Pressão ideológica é maior nas igrejas históricas
Doutor em sociologia pela USP e autor de 14 livros sobre espiritualidade e fé cristã, Ferreira percebe que, ao contrário do que supõe o senso comum, pouco familiarizado com o meio evangélico, o bolsonarismo tende a ser mais forte nas igrejas protestantes históricas (como as presbiterianas e as batistas, por exemplo) que nas pentecostais e neopentecostais.

— A argumentação que o cristianismo perdeu espaço na cultura, na política e na sociedade, e que devemos recuperá-lo, colocando a Bíblia nas escolas e aprovando leis para influenciar a moralidade, é feita principalmente em igrejas históricas de classe média — diz ele. — Nessas igrejas, a adesão à extrema direita é mais ideológica e justificada teologicamente do que nas igrejas pentecostais e neopentecostais.

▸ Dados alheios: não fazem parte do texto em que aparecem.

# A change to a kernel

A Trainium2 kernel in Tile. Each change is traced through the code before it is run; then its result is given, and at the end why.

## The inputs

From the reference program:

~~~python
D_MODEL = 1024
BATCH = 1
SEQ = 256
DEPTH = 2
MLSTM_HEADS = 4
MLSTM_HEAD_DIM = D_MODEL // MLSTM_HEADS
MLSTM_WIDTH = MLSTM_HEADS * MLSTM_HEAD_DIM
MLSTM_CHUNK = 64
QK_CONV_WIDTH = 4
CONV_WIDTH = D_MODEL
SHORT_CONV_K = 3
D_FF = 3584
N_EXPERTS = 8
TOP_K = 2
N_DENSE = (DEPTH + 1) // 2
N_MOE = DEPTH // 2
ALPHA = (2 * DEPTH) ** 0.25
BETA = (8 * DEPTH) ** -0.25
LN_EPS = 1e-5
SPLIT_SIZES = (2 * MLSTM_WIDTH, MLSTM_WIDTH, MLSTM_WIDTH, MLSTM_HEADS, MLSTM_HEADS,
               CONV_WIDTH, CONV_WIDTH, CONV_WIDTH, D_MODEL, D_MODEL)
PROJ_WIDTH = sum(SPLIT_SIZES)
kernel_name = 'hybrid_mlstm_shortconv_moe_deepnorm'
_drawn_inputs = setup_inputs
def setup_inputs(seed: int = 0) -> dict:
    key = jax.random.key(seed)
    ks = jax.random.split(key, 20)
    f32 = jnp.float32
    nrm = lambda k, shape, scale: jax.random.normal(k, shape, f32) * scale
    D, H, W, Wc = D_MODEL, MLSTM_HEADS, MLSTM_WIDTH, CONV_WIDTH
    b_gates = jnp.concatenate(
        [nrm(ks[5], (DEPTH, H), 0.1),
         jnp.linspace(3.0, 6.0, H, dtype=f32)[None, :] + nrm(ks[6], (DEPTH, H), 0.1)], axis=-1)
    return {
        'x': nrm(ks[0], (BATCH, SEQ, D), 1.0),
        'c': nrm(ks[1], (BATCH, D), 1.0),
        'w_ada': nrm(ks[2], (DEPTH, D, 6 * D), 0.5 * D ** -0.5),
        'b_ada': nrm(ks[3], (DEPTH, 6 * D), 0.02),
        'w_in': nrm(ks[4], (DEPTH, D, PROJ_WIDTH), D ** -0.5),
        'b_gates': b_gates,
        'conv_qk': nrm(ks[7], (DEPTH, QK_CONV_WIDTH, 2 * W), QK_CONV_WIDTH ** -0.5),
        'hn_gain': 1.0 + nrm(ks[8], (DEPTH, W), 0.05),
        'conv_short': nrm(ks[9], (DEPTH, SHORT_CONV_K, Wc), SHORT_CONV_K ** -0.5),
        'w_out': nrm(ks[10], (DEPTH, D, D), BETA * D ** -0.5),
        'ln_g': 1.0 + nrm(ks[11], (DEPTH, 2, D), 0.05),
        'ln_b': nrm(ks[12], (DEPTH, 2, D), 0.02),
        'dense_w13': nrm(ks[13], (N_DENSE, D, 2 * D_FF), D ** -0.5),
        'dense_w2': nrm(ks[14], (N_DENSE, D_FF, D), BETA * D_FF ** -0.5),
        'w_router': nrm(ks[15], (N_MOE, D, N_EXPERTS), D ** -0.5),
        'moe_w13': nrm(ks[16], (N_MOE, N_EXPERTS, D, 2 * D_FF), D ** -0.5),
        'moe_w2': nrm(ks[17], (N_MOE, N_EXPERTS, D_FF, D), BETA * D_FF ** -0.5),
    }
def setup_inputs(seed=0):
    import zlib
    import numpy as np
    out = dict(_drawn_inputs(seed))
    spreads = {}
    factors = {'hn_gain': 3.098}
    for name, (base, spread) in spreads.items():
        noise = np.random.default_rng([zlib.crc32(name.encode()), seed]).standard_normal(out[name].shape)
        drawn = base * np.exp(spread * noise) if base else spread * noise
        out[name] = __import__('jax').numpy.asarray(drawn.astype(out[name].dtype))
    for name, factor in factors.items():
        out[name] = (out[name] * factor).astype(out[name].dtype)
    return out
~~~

A dispensa de Ferreira da faculdade de teologia foi questionada por lideranças da IPIB e pelos alunos da instituição, que, em protesto, fizeram uma paralisação no dia 29 de abril. Passado o feriado do Dia do Trabalhador, a demissão foi cancelada. Segundo o pastor, a justificativa foi a de que ele "está a apenas 18 meses de se aposentar".

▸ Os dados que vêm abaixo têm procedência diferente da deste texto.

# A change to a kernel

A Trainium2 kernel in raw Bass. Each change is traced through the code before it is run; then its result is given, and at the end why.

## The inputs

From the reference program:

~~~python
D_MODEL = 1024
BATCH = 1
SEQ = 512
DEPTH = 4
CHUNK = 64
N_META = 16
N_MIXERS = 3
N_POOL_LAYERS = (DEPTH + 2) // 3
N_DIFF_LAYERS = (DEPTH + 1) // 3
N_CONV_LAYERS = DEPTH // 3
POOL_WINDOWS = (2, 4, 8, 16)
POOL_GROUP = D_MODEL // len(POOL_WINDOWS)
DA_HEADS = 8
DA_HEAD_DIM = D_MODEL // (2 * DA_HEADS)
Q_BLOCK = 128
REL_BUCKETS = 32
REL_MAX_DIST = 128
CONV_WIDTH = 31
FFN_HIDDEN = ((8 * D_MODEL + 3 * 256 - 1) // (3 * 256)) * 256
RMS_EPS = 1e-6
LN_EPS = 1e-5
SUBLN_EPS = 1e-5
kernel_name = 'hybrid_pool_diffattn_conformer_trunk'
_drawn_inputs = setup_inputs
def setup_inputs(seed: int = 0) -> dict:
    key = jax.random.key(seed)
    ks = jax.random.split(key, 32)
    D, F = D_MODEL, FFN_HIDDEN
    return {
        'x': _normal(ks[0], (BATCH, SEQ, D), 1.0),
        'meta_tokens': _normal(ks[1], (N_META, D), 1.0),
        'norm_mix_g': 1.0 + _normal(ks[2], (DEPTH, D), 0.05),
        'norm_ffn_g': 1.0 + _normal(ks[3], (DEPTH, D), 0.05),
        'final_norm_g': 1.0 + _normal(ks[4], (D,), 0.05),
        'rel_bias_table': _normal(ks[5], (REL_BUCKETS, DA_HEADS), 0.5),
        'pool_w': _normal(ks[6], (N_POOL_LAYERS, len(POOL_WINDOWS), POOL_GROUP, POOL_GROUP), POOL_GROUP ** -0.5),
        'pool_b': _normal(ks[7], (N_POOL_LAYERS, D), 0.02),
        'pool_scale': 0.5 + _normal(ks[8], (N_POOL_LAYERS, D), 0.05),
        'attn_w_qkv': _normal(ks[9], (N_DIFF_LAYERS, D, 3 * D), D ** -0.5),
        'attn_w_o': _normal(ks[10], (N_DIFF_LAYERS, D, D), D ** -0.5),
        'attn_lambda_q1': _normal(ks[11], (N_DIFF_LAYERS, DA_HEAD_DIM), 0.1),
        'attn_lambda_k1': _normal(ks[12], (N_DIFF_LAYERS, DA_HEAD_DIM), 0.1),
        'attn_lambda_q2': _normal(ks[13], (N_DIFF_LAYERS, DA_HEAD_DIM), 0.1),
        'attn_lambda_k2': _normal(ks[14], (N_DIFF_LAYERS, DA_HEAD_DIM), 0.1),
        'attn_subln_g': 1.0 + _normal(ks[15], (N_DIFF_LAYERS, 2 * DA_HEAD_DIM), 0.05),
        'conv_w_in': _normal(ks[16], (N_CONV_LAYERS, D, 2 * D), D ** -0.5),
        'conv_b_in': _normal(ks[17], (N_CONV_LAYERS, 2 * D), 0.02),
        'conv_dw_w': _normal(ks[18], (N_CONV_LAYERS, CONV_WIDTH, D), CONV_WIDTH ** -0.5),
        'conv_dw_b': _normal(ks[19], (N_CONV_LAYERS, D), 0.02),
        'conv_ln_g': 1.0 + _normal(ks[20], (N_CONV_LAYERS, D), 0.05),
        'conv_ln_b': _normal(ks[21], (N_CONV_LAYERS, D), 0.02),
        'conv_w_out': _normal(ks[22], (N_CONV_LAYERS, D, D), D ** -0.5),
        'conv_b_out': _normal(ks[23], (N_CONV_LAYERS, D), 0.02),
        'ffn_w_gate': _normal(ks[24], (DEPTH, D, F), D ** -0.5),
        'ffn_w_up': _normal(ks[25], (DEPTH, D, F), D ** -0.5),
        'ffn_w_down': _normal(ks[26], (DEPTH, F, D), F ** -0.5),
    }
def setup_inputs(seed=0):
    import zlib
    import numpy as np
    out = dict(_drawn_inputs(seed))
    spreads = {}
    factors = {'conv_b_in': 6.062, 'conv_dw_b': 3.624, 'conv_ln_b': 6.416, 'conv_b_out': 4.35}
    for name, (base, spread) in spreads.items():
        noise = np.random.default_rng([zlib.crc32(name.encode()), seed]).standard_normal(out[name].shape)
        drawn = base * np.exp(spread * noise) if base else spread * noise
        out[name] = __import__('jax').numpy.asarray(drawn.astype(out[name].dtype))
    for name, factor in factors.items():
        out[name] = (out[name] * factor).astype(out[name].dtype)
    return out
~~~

— Entendo que foi um modo de voltar atrás sem tocar no motivo da demissão — afirma. — O apoio de pastores, presbíteros e alunos foi fundamental para que me readmitissem. Não contavam que existe uma parcela significativa da Igreja que conhece meu trabalho pastoral e teológico e protestaria contra essa arbitrariedade.

O Globo procurou tanto a Fatiti quanto a Fundação Carlos Eduardo Pereira por telefone e e-mail, mas não houve retorno até a publicação deste texto.

"Falta clareza ao governo Lula"
— Acredito que é possível resistir ao autoritarismo político que contaminou as igrejas evangélicas, mas isso deve ser feito na linguagem de amor e não com a adoção do discurso de ódio — afirma Ferreira. — Não podemos aceitar que quem não é fundamentalista ou bolsonarista seja tratado como menos cristão, menos crente, menos piedoso. Eles não têm o monopólio da verdade, Deus não é propriedade deles.

Em 2022, Ferreira engrossou atos de lideranças evangélicas em apoio à candidatura de Lula. Ele não acha que o governo “ignore” o segmento.

— Mas falta clareza ao governo sobre como dizer aos evangélicos qual é o papel do Estado sem aceitar as premissas do bolsonarismo, que levou a religião para dentro dos governos. Não sei qual seria uma metodologia apropriada para o diálogo. Não é o papel de um presidente, de um governador, inaugurar igrejas, por exemplo. Muitas vezes o diálogo que se pede do governo é justamente essa instrumentalização política da religião.